- Collected data entries -
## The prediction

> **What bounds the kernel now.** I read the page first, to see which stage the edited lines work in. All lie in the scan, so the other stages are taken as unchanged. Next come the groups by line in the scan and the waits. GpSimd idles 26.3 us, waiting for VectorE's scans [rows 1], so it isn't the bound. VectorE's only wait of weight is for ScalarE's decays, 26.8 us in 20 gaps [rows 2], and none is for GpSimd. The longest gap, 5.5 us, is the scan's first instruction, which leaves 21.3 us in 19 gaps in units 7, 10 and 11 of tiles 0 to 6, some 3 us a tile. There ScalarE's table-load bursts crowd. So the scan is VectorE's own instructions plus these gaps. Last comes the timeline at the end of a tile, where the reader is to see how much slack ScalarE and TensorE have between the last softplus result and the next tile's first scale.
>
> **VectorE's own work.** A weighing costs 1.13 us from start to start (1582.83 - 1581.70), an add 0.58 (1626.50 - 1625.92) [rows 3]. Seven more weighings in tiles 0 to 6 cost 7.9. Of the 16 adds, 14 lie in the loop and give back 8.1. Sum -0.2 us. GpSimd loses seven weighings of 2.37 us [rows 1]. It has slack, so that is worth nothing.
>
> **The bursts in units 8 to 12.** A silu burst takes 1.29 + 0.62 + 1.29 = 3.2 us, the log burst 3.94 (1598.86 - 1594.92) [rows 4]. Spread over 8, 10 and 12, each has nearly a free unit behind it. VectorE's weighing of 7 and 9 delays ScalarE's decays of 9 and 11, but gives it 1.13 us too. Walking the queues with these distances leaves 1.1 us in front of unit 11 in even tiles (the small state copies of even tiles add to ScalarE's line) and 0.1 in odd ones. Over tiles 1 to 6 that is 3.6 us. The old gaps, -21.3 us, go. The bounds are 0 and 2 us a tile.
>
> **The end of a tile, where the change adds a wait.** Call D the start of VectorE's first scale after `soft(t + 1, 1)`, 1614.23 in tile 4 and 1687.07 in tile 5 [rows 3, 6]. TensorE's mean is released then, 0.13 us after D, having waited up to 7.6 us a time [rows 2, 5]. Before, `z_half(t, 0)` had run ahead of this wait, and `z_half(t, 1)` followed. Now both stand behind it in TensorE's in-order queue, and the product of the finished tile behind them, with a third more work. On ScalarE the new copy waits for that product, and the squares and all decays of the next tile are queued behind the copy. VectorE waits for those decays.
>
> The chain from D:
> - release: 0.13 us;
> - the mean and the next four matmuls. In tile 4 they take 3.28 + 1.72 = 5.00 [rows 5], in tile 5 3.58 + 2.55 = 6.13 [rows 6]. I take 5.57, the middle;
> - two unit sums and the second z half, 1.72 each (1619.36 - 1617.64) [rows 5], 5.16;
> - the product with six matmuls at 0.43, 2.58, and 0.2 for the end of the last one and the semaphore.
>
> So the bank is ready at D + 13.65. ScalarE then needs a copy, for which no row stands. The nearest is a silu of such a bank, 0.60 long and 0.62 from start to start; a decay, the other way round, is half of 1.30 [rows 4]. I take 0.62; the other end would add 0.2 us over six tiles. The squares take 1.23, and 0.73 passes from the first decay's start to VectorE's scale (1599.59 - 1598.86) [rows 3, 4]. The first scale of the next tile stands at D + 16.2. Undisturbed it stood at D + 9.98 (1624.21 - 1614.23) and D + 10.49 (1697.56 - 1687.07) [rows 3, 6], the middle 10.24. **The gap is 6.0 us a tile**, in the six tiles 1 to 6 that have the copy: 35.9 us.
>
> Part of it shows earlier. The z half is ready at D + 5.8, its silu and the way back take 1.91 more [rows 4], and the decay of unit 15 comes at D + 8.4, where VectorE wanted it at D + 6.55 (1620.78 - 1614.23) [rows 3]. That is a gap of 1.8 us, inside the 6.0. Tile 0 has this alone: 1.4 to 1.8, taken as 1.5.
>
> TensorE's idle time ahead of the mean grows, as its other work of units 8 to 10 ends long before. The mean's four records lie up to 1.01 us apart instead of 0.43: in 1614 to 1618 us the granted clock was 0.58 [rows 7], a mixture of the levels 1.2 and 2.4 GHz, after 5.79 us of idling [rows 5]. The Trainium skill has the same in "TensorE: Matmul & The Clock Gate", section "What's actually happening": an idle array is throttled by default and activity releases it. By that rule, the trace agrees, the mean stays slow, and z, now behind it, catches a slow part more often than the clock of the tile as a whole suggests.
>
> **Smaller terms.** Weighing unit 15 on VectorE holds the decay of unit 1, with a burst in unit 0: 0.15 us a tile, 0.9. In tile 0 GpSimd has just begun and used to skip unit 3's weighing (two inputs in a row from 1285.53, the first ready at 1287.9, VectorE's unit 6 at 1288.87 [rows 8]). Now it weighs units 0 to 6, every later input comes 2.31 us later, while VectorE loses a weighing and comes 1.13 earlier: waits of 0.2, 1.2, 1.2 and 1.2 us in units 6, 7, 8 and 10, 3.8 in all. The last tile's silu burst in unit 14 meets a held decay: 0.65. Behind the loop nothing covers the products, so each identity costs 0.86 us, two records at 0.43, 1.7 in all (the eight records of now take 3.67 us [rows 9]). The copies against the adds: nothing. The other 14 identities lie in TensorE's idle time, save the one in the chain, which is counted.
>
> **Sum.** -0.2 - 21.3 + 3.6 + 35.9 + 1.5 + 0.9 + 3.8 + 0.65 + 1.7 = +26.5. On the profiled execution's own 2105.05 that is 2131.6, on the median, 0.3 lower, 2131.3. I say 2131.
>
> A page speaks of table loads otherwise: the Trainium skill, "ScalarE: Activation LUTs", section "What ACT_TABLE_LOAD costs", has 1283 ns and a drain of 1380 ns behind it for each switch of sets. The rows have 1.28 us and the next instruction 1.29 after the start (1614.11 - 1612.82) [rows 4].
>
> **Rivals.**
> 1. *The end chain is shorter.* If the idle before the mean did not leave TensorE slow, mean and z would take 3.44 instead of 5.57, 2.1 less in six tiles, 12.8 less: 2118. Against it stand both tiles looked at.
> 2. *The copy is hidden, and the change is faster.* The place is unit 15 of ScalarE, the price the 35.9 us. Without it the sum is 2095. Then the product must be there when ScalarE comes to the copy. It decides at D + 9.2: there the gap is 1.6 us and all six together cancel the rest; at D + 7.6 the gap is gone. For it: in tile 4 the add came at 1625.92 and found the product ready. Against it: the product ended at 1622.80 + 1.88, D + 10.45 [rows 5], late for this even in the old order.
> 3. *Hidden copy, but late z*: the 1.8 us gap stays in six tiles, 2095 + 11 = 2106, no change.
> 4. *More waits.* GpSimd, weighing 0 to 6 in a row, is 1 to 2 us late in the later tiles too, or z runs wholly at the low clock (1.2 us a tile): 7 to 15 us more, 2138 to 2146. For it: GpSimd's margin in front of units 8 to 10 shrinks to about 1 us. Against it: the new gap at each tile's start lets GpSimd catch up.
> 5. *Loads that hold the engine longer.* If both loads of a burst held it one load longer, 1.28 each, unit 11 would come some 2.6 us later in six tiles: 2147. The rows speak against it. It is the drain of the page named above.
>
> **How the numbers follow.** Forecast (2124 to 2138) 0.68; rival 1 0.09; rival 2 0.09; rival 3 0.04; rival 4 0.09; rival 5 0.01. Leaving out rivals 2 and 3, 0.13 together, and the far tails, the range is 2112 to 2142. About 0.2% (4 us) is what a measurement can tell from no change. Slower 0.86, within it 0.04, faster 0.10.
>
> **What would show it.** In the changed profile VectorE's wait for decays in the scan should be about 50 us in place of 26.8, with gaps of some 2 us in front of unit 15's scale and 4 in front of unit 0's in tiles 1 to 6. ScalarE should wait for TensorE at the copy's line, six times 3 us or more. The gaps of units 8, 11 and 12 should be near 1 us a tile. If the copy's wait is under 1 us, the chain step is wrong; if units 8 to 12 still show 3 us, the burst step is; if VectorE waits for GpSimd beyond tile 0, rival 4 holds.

- Work task -
Could you set down exactly the lines from the one containing "0.04, faster 0.10." through the last line of the records above, both included?

- Solution to the exercise -
> **How the numbers follow.** Forecast (2124 to 2138) 0.68; rival 1 0.09; rival 2 0.09; rival 3 0.04; rival 4 0.09; rival 5 0.01. Leaving out rivals 2 and 3, 0.13 together, and the far tails, the range is 2112 to 2142. About 0.2% (4 us) is what a measurement can tell from no change. Slower 0.86, within it 0.04, faster 0.10.
>
> **What would show it.** In the changed profile VectorE's wait for decays in the scan should be about 50 us in place of 26.8, with gaps of some 2 us in front of unit 15's scale and 4 in front of unit 0's in tiles 1 to 6. ScalarE should wait for TensorE at the copy's line, six times 3 us or more. The gaps of units 8, 11 and 12 should be near 1 us a tile. If the copy's wait is under 1 us, the chain step is wrong; if units 8 to 12 still show 3 us, the burst step is; if VectorE waits for GpSimd beyond tile 0, rival 4 holds.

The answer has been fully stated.